Scientist. Working hard to prove me wrong or perhaps just on the cure for aids, or perhaps developing a new super aids, or trying to prove string theory.

Blog 2.0 - Who cares anyway!

WTF?

9 Apr

Now I’ve always thought I could spot a transsexual a mile away. That there were no chance in hell that I couldn’t see if that was a mixed-up-gender-type-person.

I would look at the jugular after the laryngeal prominence – the Adams apple -and if there was… walk slowly the other way. So I have swept myself into a blanket of comfort and lies believing that I would never be tricked.

Now as it turns out I may have been tricked… once.

I always thought that the guy in the band Le Tigre was a guy.

An effeminate guy, oh yes, but I always thought that was just the effects of feminism and strong women. That his nuts was just cracked, and that somewhere in his pants there would be… you know… “the defining power of a male“?

So he isn’t a man, but girl! Now I don’t know what’s what. Keep thinking… Is he a girl? Is she a guy? Am I a man? If a three falls in the woods could I still vote for Bush?

You don't even know your own gender HOW DARE YOU TELL ME ANYTHING ABOUT POLITICS!

Blog 2.0 - Likes when people screams cathartic to Weltschmerz. Yes, Mr Buckley, we all want to take a swim in the river with our booths on sometimes.

Blog 2.0 - Don't care what you are, but no surprises please!

PS: Now if you enjoyed that one kids you should read my blog about feminism and it’s discontents.

So the Mondays goes by…

5 Apr

The start of a new week and every possibility lies before thee. This week will be great! I have so many things I can do.

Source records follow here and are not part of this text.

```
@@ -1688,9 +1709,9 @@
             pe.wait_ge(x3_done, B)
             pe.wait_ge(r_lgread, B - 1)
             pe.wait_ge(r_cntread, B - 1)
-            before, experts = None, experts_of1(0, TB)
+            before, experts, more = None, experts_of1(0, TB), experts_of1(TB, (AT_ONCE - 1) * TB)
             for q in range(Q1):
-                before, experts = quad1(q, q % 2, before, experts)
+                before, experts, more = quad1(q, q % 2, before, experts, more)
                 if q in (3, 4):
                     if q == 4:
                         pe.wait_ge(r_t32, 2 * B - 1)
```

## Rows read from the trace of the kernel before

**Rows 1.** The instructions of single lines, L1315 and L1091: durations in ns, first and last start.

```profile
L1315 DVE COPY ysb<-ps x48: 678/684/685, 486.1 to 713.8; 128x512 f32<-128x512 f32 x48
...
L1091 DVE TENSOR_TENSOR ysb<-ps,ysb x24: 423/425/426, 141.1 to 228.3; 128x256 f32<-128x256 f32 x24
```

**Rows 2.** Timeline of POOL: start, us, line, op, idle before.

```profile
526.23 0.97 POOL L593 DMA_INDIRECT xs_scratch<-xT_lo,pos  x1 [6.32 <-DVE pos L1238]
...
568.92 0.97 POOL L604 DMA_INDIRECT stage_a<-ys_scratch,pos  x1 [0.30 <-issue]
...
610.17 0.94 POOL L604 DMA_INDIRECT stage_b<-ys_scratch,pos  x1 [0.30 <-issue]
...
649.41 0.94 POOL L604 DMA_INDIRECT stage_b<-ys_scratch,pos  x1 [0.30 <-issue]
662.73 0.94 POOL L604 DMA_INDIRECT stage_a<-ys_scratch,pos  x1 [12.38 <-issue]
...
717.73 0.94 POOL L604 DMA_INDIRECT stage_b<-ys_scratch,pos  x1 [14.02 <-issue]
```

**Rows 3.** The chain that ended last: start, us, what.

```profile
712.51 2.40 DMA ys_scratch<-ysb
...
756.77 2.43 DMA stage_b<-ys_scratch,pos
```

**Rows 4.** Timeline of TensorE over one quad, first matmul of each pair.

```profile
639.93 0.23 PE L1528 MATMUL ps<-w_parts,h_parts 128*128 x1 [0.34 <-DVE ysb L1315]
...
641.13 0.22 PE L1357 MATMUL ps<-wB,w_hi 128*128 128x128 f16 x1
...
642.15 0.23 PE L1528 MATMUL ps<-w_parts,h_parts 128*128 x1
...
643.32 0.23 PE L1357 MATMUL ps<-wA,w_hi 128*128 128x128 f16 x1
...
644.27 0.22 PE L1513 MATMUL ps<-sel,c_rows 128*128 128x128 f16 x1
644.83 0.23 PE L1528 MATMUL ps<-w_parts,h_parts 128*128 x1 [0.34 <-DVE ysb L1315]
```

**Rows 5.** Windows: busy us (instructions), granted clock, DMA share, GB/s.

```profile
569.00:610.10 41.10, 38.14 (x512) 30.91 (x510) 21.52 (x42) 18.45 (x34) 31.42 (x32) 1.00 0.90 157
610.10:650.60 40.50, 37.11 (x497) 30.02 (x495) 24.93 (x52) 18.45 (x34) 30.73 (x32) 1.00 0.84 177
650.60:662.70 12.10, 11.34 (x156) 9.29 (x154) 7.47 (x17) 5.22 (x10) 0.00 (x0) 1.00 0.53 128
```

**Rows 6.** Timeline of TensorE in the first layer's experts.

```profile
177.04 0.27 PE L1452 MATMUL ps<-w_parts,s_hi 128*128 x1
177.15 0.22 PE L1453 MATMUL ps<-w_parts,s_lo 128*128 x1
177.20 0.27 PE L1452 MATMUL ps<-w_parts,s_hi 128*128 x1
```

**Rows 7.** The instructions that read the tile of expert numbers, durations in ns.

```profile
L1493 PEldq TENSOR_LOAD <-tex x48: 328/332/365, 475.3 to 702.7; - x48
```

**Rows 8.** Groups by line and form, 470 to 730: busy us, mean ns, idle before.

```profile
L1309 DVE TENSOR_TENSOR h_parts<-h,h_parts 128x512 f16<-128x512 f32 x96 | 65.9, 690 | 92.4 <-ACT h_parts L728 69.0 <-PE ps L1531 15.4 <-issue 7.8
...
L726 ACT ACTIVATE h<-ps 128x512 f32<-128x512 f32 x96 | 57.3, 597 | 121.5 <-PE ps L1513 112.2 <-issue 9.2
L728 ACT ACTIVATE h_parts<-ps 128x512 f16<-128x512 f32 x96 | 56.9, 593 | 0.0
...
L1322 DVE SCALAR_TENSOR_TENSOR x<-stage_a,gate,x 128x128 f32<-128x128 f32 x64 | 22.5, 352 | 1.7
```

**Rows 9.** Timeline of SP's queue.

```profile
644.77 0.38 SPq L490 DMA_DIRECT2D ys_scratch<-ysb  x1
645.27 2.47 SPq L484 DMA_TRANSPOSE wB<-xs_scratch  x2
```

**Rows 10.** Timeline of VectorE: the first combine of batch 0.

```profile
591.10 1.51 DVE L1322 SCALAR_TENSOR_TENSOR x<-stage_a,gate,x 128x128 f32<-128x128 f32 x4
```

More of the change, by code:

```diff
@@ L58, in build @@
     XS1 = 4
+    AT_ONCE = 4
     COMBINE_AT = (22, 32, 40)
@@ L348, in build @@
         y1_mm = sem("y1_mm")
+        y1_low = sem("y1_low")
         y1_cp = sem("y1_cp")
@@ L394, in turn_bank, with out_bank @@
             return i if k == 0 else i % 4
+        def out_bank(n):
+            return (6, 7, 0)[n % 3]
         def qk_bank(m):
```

First I can save the rainforest by donating some money.
Then I can save a starving child by sending some money.
Then I can save a person being executed by sending a text message.
Then I can save my country by becoming more involved in politics.
Then I can become more eco-friendly by commuting, buying more organic foods and telling others the joy of commuting and buying organic foods.
Then I can listen to U2 and know that I support a good-doer.
Then I can find the perfect job that is both stimulating and that pays good.
Then I can meet my future in the form of a woman.
Then we can make children together that is both mentally and physically fit to do more good for our great world.
Then I can die knowing I have done some great contributions.
Then I can face the faith of non-existence with ease since I will be living through all the good deeds I have done.

Let’s be honest…
Monday is like every other day.
Nothing special,
nothing great.
Just like death.

So the Mondays goes by…

Blog 2.0 - Just like death.

PS: This was the last of my epic “So the [days] goes by…” blog entries. Yes, it’s been a Tour de Force. If you have missed any of the other great “ [days] that goes by“, you actually didn’t. They are still to be found on my home page:)

PPS: “Then I can face the faith of non-existence with ease since I will be living through all the good deeds I have done” could just as easily be “evil deed I have done“. Hitler lives on doesn’t he? And no one cares about gas-champers-guy #24567 even if he shoved a girl up to the ceiling in a desperate attempt to save her from the poison? The point is not what you did, the most important thing is that it had a great effect.